Муртаза вопросительно поглядел на жену, желая понять, какое впечатление произвел на нее рассказ, но та уминала плов, не обращая внимания на его слова.

- Знаешь, что сказал технический директор? - важно продолжал Муртаза. - "Есть, говорит, у меня один товарищ, мой земляк, зовут его Нухом. Будь осторожен, не полагайся на него…" Видел я того человека, точно: проку от него никакого. Есть во мне сила, видать от аллаха! Как посмотрю на кого-нибудь, так сразу насквозь вижу… "Не волнуйся, мой директор, - сказал я. - Все исправлю, все налажу. Будет дисциплина и порядок…" А он, знаешь, что ответил? "Браво, Муртаза-эфенди! Не прошло и четверти часа, как ты приступил к своим обязанностям, и уже все понял, все постиг. Быть тебе во всем примером!"

Он опять поглядел на жену.

- Потом зашел в чайхану. А там грязь. Порядка нет, дисциплины никакой. Собрал рабочих, сказал им все, объяснил им, чтоб понимали… А почему? А потому, что так нужно. Пусть знают, что есть долг, великодушие, мужество. Пусть не забывают про бдительность!..

- Жалованья-то сколько тебе положили? - не удержавшись, спросила жена.

Муртаза презрительно скривил губы.

- Мне доверили такую должность, а ты про жалованье! Буду я спрашивать…

- Конечно, должен был спросить. У тебя шестеро детей на руках!

- Ну про что ты говоришь? Я получил большую должность…

- Вот и хорошо! При большой должности должно быть и большое жалованье!

- А мне еще положены плащ, ботинки, форменная одежда, электрический фонарь…

- Что пользы от электрического фонаря и револьвера?

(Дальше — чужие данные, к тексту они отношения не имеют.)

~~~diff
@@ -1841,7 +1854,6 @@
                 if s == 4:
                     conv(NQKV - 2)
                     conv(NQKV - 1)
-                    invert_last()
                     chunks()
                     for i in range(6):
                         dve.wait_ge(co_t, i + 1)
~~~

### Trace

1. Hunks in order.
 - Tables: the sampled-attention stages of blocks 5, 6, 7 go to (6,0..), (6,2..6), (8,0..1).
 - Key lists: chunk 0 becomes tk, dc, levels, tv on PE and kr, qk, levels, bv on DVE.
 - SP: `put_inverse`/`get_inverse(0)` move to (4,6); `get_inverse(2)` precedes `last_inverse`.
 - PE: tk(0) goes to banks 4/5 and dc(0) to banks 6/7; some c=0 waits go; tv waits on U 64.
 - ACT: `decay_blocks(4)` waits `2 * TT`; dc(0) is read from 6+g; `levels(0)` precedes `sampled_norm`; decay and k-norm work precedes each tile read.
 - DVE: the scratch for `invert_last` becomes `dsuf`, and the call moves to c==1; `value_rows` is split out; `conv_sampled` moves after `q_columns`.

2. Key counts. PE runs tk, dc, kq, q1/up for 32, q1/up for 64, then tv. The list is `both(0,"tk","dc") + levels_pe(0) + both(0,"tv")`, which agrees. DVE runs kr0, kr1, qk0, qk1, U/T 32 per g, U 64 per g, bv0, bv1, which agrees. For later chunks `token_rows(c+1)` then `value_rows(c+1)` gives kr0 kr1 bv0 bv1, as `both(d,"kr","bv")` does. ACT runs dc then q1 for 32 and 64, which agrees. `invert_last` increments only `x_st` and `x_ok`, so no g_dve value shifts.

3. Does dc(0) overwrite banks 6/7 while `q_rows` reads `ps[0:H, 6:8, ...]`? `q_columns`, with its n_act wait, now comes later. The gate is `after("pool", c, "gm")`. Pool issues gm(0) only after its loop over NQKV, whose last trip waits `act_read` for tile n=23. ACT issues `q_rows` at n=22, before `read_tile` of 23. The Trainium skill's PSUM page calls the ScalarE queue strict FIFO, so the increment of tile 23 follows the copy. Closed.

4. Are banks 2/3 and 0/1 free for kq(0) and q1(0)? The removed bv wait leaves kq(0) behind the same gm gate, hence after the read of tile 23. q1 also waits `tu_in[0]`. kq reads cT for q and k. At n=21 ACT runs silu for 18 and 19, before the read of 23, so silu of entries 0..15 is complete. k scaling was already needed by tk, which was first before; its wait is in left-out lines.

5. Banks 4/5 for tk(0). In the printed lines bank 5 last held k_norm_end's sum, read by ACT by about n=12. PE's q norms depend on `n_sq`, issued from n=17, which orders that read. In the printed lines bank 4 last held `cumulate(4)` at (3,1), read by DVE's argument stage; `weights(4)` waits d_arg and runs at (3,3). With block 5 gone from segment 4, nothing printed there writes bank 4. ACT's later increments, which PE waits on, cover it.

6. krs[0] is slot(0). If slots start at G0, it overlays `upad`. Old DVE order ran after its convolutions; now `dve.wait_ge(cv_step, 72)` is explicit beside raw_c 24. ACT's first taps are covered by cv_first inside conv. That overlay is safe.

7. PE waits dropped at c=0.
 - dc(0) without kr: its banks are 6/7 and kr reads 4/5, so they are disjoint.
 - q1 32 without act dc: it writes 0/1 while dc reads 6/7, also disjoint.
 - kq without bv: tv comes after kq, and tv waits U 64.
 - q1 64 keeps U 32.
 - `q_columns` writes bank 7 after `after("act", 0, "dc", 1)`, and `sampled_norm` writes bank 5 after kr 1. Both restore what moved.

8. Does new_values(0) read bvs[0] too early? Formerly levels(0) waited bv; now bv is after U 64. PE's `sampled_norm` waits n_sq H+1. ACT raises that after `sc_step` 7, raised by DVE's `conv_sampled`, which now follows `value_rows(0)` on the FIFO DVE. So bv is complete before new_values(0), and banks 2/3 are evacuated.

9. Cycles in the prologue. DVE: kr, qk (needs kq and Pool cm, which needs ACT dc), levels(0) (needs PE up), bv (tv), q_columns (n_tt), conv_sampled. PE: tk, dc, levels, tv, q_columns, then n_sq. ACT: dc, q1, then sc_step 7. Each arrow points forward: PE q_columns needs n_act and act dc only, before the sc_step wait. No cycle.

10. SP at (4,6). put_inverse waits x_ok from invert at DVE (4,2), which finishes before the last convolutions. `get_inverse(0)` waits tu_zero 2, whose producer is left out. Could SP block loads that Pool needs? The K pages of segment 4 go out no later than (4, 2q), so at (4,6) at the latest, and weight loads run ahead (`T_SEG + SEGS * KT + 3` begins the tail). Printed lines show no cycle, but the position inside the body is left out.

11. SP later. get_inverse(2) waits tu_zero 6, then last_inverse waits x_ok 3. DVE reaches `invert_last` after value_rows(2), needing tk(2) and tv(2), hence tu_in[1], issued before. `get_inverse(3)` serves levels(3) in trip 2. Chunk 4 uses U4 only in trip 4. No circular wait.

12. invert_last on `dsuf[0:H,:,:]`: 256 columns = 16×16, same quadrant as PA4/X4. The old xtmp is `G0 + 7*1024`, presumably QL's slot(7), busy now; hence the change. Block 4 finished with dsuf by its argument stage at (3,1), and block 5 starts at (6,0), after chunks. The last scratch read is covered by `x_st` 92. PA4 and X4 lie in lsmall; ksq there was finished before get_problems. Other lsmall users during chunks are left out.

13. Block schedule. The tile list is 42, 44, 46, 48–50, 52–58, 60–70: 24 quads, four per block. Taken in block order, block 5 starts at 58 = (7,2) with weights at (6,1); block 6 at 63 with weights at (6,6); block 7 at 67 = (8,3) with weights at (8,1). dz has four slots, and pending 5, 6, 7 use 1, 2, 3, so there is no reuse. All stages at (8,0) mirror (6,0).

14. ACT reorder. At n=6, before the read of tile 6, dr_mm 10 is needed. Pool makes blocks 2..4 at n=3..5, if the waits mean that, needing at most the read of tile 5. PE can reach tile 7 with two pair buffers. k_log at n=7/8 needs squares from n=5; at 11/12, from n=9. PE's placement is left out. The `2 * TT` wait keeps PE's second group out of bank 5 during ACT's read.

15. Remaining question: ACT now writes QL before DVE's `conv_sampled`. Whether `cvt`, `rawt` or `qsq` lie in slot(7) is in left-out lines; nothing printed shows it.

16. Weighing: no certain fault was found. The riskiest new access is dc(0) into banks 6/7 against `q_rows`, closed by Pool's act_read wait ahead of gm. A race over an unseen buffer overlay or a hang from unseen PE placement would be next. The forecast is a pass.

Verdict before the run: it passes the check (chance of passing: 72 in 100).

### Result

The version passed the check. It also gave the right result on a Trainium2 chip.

- Ну, заладила свое! - саркастически усмехнувшись, сказал Муртаза. - Курсов не кончала, потому ничего и не смыслишь. Прошла бы курс, получила бы должное воспитание, иначе думала бы. Да что с тобой говорить…

Женщина только пожала плечами и выскребла из миски остатки плова.

Дочери молча встали из-за стола и отправились к разостланной на полу постели. Через минуту они уже спали как убитые.

Муртаза прислонился к окну, закурил. Жена убрала со стола, подошла к дочерям, укрыла их старым покрывалом. Взяла на руки младенца и дала ему высохшую грудь.